There is furthermore the negativity or innocuousness of the medical examination to which Ruby Nuñez eventually submitted herself. The examination disclosed no sign of any violence on her person, no indication that she was the victim of a rape at all. Of course, it might be stated that no such signs or indications could be expected from a medical examination undertaken eight or nine days after the supposed rape; but this certainly is not a fault for which the appellant should be blamed; it is a situation for which Ruby Nuñez must take exclusive responsibility.

Finally, there is the admission elicited from Ruby Nuñez that there was a misunderstanding between her family and the appellant’s family concerning the sale of a parcel of land, in connection with which, in Ruby’s own word, appellant’s "parents and other members of the family are trying to disgrace me because of that incident;" and although she explained that her family "ignored that incident . . . (and) tried to have a smooth relationship with . . . (Alfredo’s) family . . .," the possibility of some ulterior motivation on Ruby’s part for proffering her inconsistent criminal complaints cannot be altogether ignored.
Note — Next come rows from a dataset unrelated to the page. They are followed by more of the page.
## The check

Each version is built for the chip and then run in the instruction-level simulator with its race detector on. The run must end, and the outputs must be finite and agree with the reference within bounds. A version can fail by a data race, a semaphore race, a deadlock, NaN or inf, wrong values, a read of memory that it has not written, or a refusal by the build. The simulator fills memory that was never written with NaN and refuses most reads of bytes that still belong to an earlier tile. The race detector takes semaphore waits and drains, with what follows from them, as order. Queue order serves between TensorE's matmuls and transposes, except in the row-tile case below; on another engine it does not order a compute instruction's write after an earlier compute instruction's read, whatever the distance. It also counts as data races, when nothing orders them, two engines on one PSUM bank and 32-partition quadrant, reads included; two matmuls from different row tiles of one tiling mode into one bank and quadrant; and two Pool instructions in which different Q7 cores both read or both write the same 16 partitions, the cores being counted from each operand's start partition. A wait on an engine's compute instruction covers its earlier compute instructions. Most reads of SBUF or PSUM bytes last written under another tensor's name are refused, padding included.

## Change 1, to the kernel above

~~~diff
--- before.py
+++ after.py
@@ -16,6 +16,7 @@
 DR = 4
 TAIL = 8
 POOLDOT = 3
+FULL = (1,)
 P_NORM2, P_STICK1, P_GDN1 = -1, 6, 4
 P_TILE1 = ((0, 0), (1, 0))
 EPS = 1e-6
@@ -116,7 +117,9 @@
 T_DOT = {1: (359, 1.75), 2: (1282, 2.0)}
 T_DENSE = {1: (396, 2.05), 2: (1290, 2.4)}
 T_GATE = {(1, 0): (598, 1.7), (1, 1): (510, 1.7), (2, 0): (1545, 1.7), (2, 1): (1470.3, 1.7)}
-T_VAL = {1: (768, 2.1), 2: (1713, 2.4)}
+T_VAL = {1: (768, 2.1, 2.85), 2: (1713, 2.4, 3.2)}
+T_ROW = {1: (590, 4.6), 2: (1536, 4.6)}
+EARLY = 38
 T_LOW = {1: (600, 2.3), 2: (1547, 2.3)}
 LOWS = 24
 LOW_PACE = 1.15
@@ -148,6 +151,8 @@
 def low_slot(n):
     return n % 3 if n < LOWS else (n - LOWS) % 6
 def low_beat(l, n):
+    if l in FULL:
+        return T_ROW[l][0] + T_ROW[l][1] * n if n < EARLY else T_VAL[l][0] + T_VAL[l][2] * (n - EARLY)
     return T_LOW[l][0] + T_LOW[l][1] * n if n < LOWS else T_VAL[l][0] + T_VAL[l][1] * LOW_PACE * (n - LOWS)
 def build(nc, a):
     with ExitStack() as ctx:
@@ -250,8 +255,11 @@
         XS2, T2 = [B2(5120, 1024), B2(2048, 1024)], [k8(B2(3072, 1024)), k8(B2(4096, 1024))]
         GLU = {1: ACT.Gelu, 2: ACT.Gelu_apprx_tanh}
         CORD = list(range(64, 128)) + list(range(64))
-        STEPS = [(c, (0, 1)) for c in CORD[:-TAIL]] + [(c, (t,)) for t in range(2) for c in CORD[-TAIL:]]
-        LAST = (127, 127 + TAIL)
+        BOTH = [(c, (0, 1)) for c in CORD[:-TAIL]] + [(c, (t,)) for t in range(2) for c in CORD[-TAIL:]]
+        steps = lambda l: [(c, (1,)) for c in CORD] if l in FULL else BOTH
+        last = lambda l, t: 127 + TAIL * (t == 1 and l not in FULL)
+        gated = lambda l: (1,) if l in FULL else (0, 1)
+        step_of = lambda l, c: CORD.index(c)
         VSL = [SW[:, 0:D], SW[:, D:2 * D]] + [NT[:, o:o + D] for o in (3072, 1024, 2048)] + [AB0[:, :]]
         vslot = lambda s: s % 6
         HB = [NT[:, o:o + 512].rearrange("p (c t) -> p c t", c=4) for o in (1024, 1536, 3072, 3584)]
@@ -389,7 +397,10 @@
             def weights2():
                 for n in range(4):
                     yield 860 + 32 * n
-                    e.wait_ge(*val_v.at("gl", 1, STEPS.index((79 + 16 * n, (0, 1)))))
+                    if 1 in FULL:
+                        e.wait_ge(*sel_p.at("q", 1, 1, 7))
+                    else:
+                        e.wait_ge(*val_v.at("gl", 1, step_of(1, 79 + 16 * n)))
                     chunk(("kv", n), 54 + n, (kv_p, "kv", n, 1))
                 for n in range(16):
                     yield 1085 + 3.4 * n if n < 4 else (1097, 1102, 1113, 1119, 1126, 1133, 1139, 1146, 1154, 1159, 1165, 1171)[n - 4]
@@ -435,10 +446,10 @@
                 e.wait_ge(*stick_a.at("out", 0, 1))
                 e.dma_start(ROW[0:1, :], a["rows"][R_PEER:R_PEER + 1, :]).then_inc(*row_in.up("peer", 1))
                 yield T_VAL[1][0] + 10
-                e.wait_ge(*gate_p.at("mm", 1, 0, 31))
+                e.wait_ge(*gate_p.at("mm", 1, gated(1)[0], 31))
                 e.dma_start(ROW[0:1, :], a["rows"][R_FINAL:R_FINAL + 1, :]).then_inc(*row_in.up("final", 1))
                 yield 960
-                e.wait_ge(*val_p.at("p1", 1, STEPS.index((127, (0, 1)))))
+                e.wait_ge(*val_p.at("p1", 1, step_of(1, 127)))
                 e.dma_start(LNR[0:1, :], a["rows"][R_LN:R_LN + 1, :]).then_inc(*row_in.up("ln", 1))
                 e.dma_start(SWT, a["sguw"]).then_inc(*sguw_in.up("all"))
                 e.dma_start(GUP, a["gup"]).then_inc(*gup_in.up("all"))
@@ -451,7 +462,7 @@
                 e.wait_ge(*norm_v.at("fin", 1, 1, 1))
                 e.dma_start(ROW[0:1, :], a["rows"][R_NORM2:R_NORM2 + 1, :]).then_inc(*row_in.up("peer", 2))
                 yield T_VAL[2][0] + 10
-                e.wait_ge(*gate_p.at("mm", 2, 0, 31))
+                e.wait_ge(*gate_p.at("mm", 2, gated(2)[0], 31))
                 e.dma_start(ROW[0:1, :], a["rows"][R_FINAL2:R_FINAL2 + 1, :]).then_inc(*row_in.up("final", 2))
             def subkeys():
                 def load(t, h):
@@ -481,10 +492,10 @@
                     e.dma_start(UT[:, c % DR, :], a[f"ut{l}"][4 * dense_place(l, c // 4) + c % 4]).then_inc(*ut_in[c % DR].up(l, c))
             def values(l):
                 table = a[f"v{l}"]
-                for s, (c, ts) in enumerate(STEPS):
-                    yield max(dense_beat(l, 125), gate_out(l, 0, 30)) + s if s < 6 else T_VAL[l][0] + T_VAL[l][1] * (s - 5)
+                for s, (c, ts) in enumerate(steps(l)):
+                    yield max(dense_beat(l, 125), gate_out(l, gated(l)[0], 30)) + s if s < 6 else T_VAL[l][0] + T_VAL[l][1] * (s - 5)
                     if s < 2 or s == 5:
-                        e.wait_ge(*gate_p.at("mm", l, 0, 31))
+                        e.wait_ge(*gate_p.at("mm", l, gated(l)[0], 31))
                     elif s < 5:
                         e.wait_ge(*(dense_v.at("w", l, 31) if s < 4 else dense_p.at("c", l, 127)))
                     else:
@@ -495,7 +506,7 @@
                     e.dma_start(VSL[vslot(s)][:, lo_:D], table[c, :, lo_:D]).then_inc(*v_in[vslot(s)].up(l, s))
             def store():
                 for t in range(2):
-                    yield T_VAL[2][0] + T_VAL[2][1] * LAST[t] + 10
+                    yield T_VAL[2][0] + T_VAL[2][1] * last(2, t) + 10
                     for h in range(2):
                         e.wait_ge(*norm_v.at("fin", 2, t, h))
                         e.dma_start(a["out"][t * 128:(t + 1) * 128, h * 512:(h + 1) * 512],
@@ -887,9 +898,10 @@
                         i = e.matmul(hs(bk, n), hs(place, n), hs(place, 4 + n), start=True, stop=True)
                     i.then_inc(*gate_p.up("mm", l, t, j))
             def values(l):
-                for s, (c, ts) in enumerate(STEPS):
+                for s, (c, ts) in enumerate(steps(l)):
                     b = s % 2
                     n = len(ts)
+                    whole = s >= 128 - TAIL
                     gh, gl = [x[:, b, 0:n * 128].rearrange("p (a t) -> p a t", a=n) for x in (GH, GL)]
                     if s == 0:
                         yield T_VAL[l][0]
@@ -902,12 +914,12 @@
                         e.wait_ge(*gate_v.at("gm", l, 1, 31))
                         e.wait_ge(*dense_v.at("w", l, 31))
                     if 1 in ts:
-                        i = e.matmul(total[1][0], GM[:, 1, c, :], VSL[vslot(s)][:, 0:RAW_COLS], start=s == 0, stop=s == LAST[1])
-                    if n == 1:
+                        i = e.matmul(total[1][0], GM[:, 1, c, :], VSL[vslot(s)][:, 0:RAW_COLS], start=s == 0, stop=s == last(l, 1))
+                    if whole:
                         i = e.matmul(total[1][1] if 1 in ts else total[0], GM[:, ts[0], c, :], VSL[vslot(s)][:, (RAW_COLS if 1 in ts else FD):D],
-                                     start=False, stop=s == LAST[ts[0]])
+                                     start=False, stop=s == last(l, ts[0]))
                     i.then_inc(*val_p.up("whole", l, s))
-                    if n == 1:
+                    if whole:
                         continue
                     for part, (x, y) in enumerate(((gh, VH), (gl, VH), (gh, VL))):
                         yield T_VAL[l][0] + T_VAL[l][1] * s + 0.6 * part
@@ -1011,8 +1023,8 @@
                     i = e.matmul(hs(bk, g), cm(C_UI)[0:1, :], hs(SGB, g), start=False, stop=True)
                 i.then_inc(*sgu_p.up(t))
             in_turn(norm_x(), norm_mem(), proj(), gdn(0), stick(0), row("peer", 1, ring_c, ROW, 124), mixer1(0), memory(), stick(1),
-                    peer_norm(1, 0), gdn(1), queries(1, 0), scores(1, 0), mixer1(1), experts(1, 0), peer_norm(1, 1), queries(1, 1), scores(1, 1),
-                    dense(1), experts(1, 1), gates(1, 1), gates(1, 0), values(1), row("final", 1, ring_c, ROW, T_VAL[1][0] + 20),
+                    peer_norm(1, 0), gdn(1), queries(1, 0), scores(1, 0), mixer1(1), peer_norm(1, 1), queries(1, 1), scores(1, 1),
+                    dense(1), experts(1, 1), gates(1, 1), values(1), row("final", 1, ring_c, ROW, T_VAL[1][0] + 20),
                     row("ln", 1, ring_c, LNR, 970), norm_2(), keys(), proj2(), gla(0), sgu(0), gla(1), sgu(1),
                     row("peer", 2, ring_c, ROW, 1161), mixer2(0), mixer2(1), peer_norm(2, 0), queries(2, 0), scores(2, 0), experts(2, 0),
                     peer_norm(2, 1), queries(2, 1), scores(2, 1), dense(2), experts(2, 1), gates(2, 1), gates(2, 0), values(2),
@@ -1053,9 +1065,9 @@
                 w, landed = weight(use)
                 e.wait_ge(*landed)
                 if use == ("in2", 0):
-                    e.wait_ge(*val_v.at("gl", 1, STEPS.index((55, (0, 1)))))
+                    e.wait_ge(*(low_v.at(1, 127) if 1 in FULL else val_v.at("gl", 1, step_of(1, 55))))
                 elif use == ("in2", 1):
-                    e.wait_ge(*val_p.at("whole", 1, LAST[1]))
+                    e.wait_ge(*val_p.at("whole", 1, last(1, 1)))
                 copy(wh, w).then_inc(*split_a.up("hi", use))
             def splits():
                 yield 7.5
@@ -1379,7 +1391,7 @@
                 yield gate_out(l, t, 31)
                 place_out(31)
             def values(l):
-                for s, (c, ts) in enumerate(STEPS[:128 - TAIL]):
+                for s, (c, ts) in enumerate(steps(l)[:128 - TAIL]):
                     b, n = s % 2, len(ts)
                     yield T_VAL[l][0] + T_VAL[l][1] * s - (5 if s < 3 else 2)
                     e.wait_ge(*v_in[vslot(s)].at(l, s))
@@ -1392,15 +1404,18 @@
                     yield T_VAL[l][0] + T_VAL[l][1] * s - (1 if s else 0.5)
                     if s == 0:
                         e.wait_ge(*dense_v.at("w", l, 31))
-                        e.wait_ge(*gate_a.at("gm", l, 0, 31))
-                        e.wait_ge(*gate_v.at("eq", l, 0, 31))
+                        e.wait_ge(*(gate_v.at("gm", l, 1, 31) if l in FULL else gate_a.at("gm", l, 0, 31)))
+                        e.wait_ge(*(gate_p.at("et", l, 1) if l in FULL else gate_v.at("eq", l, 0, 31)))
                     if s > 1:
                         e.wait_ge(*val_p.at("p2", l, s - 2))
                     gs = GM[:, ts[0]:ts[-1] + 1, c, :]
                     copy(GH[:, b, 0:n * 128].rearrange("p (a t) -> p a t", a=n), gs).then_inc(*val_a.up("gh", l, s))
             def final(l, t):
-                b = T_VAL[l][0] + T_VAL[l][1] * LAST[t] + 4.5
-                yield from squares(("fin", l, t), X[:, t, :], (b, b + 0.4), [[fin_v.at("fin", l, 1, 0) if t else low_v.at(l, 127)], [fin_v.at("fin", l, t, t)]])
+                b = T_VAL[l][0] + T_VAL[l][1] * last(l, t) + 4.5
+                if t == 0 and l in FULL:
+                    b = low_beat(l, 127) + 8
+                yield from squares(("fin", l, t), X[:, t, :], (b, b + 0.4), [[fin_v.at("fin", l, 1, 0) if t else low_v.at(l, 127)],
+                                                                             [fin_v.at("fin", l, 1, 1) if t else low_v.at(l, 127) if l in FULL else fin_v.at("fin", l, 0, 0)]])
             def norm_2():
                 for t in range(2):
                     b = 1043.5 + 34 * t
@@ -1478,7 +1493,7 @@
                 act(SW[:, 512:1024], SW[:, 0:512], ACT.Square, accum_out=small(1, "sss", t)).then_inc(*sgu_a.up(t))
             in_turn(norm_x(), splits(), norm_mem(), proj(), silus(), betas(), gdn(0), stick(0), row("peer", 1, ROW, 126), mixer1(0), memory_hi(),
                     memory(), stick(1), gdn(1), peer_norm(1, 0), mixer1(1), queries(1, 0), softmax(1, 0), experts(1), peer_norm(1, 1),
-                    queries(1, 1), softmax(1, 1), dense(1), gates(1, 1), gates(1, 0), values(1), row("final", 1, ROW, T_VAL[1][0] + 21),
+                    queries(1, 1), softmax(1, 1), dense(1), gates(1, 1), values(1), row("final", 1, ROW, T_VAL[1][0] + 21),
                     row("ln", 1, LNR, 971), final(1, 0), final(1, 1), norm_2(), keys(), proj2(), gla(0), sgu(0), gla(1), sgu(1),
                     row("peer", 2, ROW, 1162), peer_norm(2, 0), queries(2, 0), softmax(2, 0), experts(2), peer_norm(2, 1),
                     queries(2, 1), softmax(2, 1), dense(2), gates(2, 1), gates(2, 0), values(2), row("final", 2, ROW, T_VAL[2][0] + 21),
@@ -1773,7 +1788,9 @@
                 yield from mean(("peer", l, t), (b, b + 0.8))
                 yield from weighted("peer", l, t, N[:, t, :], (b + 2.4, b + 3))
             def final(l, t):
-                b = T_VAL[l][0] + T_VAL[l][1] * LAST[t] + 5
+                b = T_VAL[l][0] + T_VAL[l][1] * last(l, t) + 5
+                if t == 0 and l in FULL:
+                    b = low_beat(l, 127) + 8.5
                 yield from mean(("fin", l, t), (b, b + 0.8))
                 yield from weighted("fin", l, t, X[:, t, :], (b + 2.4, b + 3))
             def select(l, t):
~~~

It must be conceded that the appellant’s defense of alibi is weak; 6 the facts upon which it is based do not totally preclude his being present at the scene of the crime at the time of its supposed commission, considering the proximity thereof to the place where he claimed he was on that occasion. The settled rule, however, is that conviction should rest on the strength of the prosecution’s evidence and not on the weakness of the defense. 7 In this case, it appears to the Court that the prosecution has failed to present proof sufficient to overcome the constitutional presumption of innocence in appellant’s favor who therefore, merits acquittal.chanrobles law library : red

There are in this case, as earlier pointed out, "facts of substance and value militating against an affirmation of the finding of guilt," and this proscribes the imposition of any criminal sanction on the accused, "particularly when the evidentiary rule is recalled that in crimes against chastity, the testimony of the injured woman should not be received with precipitate credulity, and when the conviction depends at any vital point on her uncorroborated testimony, it should not be accepted unless her sincerity and candor are free from suspicion." 8 Considering and appraising the entirety of the evidence, it is not possible for this Court to declare that the complaining witness’ sincerity and candor are indeed free from suspicion.

WHEREFORE, the judgment appealed from is REVERSED, and the accused-appellant, Alfredo Nuñez @ "Teban," is ACQUITTED on reasonable doubt, without pronouncement as to costs.

SO ORDERED.

Cruz, Griño-Aquino and Medialdea, JJ., concur.

Bellosillo, J., is on leave.

Endnotes:



1. SEE Peo. v. Co, 163 SCRA 453; Peo. v. Quidilla, 166 SCRA 778; Peo. v. Pacnis, 165 SCRA 609; Peo. v. Avero, 165 SCRA 130; Peo. v. Mejias, 168 SCRA 33; Peo. v. Tabago, 167 SCRA 65.

2. Peo. v. Tabago, 167 SCRA 65, supra

3. Peo. v. Ramos, 167 SCRA 476.

4. SEE Peo. v. del Pilar, 164 SCRA 280.

5. Per Decision rendered by Judge Pablo S. Villanueva on June 20, 1987. Rollo, p. 25.

6. SEE e.g., Peo. v. Talla, 181 SCRA 133 (1990), citing Peo. v. Onquillano, 149 SCRA 442 (1987); Peo. v. Acelejado, 148 SCRA 147 (1987).

7. SEE Duran v. Court of Appeals, 71 SCRA 68 (1976); Peo. v. Solis, 182 SCRA 182 (1990), citing Peo. v. Hora, 153 SCRA 21 (1987).

8. Peo. v. Francisco, 105 SCRA 517, 527.